The Minority Party (Minoritetspartiet) is a former Danish political party that did not gain parliamentary representation.

==History==
The Minority Party was founded in 2000 by a group of minority groups. One of the party's primus motors were Rune Engelbreth Larsen, who was chairman of the party during the 2005 parliamentary election. Engelbreth Larsen was formerly known as editor of the intellectual left-wing dissident magazine Faklen (The Torch).

During the 2005 election campaign, the Minority Party opposed the consensus among most Danish parties to tighten immigration controls further. The chairman of the party, Rune Engelbreth Larsen, went so far as to call the chairman of the nationalist Danish People's Party a racist.

In the 2005 election, the Minority Party only got 0.3 percent of the votes and did not achieve parliamentary representation. Many saw this as a result of the offensive and confrontational way the party dealt with the Danish People's Party, but mostly that they failed to indicate what they wanted to change or influence in Danish politics. The party did not seek representation in the 2007 election and was formally dissolved by the end of 2007.

==Ideology==
The party identified itself as humanist and officially rejected both socialism and liberalism. Among its stated goals were social justice and the freedom to be different, to be achieved through economic and humanitarian support for groups considered marginalised (such as the unemployed and immigrants) and embracement of multiculturalism. It specifically did not consider itself a "homeless" or "immigrant" party, but rather a party emphasizing common human dignity.
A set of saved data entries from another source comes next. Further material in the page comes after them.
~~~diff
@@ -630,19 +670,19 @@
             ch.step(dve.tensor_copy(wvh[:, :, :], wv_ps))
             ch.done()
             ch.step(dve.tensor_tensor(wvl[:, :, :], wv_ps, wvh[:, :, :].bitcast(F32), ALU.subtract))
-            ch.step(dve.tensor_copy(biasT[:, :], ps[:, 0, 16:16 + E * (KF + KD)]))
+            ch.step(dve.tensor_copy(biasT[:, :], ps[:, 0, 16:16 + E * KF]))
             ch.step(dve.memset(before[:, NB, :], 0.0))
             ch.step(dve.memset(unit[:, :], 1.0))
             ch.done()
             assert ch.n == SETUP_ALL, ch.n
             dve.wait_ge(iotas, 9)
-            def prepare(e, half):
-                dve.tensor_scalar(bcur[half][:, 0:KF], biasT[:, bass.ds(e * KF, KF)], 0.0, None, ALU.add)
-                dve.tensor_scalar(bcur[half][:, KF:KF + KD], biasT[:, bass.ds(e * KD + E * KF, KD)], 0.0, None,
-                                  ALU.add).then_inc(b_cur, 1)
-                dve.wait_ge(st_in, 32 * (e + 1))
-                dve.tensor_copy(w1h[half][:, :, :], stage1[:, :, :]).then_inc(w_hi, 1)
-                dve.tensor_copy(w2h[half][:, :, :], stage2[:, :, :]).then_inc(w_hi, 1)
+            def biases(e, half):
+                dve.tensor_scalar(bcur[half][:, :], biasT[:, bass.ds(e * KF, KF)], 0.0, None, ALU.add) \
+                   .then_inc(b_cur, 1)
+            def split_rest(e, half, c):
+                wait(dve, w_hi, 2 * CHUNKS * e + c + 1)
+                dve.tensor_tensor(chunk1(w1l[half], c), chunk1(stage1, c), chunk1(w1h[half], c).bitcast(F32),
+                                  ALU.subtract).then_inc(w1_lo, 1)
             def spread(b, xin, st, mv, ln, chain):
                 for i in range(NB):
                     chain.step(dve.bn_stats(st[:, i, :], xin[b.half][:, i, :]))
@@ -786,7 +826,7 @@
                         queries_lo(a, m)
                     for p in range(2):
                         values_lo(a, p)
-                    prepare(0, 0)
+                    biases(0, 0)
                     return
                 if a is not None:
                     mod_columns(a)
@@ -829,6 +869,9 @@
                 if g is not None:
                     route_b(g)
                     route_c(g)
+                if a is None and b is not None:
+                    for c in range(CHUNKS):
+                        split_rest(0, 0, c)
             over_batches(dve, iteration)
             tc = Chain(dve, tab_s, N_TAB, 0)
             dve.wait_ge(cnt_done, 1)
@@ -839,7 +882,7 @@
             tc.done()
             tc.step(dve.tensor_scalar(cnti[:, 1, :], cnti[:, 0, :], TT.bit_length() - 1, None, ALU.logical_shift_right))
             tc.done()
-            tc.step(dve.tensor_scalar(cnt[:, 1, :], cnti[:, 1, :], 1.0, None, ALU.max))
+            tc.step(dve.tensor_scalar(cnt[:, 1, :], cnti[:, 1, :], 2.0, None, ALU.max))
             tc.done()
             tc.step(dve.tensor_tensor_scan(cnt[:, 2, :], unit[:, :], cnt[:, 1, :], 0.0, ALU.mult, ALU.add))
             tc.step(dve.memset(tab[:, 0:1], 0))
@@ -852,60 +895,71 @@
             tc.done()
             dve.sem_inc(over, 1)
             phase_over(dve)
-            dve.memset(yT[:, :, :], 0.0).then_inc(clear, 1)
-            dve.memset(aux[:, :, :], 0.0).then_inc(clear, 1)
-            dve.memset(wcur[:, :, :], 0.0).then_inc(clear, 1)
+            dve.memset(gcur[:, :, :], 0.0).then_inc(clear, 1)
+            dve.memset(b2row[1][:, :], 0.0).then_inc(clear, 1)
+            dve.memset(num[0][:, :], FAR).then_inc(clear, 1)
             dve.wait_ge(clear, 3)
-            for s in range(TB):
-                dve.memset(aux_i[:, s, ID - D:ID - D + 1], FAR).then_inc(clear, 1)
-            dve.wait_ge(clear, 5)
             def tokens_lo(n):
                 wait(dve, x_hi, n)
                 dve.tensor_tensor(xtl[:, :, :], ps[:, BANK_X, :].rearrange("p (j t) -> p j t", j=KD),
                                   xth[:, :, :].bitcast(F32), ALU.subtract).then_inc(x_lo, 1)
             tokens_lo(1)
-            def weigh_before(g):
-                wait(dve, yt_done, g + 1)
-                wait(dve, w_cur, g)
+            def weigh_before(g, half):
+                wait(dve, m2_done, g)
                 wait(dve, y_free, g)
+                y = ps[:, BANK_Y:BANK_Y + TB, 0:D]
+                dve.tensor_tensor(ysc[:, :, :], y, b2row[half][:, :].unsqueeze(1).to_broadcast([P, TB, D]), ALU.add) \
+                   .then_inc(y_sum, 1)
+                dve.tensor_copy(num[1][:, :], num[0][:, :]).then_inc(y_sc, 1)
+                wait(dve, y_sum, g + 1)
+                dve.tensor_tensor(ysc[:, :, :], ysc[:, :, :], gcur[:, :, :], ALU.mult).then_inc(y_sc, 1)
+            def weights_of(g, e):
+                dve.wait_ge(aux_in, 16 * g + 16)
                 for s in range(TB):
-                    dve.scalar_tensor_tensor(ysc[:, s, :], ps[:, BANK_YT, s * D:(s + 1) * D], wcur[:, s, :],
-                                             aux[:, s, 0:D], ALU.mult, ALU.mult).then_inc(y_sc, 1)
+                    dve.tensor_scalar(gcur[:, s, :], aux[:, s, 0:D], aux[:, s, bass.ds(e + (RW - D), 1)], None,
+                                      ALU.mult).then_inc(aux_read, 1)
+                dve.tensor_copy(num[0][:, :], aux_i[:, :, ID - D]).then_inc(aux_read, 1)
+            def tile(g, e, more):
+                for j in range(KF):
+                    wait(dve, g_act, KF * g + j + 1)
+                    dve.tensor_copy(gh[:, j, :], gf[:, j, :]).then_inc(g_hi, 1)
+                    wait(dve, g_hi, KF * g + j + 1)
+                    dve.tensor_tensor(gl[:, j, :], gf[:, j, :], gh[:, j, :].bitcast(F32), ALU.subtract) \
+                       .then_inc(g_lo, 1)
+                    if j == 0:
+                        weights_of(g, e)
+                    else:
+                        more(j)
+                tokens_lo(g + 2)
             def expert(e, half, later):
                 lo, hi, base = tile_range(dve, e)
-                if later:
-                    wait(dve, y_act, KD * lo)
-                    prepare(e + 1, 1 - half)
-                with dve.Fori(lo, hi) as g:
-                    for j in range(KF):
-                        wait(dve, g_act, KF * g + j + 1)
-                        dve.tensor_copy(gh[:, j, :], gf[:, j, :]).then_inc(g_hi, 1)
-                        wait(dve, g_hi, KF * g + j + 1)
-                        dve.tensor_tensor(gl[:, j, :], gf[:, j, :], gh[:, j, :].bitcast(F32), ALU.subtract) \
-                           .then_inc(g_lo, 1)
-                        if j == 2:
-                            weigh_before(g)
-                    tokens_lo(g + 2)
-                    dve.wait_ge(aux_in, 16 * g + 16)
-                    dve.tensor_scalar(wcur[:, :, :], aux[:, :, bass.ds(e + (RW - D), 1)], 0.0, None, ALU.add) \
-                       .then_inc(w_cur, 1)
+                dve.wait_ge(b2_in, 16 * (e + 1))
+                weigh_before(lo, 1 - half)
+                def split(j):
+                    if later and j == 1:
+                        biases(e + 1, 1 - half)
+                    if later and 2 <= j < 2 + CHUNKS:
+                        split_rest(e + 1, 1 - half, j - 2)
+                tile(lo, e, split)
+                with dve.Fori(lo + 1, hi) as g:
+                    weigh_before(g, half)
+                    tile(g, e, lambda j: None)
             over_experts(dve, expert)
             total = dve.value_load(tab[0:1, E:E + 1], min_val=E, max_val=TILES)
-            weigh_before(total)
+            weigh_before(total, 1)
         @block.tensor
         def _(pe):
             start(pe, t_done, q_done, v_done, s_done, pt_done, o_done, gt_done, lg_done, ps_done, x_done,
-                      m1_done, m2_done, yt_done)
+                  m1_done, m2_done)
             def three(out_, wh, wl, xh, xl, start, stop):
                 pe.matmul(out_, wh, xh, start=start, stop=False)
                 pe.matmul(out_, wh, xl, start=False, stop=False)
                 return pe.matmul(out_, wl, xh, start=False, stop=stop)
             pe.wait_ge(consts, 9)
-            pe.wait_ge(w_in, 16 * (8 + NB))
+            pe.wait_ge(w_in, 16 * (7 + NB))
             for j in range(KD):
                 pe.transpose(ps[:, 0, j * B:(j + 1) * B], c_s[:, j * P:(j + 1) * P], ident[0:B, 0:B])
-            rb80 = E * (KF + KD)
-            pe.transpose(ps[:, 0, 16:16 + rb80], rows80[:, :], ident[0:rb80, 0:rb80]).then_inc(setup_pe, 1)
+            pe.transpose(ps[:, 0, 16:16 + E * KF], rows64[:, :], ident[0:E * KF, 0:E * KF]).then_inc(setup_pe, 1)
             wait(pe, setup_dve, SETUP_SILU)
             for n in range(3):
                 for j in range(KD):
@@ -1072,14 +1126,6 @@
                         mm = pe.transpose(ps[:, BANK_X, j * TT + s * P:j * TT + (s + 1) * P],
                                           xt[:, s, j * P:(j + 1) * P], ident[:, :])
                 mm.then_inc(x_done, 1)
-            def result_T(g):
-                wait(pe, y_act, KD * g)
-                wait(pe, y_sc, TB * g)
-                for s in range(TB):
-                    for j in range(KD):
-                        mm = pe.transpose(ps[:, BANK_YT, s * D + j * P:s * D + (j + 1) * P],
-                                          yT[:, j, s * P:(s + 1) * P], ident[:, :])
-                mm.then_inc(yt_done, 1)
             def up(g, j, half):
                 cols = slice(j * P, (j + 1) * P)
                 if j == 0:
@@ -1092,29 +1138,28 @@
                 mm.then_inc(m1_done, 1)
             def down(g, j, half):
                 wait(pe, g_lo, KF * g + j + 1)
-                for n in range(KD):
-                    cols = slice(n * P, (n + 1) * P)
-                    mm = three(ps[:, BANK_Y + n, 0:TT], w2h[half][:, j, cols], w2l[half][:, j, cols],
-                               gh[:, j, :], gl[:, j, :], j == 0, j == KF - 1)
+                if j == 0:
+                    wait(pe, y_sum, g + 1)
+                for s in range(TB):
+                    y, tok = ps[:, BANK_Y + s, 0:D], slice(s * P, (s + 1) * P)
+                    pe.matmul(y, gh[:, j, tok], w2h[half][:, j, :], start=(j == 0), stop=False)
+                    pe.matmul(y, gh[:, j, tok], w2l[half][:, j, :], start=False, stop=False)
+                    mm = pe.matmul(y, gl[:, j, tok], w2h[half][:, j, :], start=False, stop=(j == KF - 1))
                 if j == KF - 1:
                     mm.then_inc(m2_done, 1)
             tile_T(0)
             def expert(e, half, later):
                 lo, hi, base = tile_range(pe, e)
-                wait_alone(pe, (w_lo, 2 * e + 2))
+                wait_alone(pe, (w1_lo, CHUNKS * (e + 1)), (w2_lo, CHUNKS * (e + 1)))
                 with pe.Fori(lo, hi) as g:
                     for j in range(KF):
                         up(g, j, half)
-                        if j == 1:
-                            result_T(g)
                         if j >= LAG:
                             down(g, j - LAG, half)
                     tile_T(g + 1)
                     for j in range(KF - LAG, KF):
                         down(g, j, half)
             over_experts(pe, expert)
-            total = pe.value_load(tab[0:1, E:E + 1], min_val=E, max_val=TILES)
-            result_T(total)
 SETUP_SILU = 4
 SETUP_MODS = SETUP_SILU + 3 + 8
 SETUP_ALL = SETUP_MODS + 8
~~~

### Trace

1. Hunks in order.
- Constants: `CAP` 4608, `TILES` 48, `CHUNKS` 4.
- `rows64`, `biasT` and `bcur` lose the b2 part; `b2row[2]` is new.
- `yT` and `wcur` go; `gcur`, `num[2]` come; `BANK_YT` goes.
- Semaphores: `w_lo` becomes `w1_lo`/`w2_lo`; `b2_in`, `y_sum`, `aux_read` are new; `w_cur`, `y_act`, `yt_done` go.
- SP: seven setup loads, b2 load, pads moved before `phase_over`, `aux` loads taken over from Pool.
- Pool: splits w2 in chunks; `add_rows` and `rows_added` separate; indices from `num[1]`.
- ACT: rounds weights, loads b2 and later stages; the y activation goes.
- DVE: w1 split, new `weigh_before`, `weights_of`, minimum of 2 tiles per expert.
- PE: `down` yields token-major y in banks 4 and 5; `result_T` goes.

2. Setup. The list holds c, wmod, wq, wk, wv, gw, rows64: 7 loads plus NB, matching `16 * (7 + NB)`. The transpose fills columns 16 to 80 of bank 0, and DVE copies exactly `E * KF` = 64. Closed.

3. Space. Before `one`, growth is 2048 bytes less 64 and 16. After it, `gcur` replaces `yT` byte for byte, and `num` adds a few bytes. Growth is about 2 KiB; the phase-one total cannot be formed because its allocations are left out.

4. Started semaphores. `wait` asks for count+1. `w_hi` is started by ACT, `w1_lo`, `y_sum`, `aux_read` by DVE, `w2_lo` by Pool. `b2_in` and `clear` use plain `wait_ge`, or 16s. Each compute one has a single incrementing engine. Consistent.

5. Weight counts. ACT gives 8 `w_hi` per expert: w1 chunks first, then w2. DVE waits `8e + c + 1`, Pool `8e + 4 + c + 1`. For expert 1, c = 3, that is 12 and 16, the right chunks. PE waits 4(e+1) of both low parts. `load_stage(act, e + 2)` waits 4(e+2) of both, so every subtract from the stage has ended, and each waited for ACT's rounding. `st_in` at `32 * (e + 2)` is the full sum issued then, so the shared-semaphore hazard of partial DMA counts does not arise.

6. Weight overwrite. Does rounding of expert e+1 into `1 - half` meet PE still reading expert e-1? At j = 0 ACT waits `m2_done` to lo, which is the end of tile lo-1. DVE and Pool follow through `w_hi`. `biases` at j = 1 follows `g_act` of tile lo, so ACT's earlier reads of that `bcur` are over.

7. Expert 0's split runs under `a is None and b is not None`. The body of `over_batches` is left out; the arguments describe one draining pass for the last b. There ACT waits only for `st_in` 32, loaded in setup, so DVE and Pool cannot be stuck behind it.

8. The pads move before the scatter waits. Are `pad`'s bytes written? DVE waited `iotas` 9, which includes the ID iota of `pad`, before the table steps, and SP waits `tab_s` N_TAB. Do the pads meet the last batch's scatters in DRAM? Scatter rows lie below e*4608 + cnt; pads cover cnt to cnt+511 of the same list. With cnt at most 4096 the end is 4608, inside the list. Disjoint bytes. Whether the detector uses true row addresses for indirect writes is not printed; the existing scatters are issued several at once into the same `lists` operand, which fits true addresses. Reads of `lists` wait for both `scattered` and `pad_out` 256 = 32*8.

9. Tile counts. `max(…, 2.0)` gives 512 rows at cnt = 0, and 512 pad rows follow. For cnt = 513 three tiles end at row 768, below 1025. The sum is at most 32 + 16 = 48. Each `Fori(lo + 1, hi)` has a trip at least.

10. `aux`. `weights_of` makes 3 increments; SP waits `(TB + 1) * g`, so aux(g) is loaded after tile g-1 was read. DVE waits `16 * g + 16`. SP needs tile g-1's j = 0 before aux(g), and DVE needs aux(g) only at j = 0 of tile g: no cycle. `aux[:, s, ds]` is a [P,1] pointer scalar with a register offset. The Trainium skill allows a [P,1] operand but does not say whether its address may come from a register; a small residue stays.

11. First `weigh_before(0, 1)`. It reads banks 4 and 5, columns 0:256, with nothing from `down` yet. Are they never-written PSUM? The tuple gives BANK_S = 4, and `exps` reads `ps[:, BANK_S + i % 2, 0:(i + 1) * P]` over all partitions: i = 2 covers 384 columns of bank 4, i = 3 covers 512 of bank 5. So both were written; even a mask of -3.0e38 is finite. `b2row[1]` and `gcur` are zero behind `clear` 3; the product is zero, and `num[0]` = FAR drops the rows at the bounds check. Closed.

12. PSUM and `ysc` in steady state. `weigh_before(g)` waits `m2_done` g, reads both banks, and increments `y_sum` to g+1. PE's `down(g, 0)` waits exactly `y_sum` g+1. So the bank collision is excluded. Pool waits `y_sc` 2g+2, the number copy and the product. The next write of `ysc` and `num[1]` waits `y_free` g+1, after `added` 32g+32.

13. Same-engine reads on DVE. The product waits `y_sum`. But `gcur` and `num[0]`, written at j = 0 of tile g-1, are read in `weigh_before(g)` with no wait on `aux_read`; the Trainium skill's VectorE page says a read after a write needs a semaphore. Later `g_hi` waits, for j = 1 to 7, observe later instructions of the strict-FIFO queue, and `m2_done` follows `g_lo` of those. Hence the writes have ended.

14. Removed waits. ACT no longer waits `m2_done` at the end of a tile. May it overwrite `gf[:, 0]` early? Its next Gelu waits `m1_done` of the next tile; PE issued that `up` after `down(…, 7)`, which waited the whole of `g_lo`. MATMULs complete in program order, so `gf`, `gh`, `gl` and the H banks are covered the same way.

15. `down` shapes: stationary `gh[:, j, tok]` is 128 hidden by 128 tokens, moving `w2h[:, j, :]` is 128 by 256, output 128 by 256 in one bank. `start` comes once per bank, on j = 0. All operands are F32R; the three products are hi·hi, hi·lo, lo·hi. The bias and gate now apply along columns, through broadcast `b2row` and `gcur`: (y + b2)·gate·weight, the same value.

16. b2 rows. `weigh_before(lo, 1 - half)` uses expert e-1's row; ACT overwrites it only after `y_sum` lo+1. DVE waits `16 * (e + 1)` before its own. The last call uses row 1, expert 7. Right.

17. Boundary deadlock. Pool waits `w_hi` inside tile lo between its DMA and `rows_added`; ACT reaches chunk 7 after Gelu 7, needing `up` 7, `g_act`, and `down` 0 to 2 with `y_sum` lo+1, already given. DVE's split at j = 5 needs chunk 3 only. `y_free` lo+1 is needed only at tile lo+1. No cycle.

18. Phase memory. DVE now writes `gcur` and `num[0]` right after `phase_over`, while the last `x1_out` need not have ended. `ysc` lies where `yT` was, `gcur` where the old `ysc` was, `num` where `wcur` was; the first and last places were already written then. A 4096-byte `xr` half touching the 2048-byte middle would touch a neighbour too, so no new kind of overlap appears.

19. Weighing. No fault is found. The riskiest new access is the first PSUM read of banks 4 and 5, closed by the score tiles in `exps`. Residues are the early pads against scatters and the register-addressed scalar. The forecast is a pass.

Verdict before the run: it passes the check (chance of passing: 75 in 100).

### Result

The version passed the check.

Socialism was denounced on the grounds that it is potentially totalitarian and suppressive of the diversity of which the party proclaims itself supportive; it considered the notion of a great, suppressed working class archaic. Rather, it thought that the perceived vulnerable parts of society are different from those of the 19th century. Liberalism was rejected by the party, stating that the accompanying freedoms are based around money and greed as opposed to human decency. The party strongly criticised populism and what it perceived as the political right's throwing suspicion on immigrants.

===Key issues===
- Guaranteed minimum income: a social benefit for all citizens. The basic income should match to the expenditures of a modest living standard.
- Relaxation of the immigration laws, especially the repeal of the "24-year rule", that makes it impossible for Danish citizens under 24 years to get foreign spouses to Denmark.
- Resistance to the Danish membership of the European Union.
- Resistance to the activation of the unemployed.
- Strengthening of the citizens' legal status against the authorities.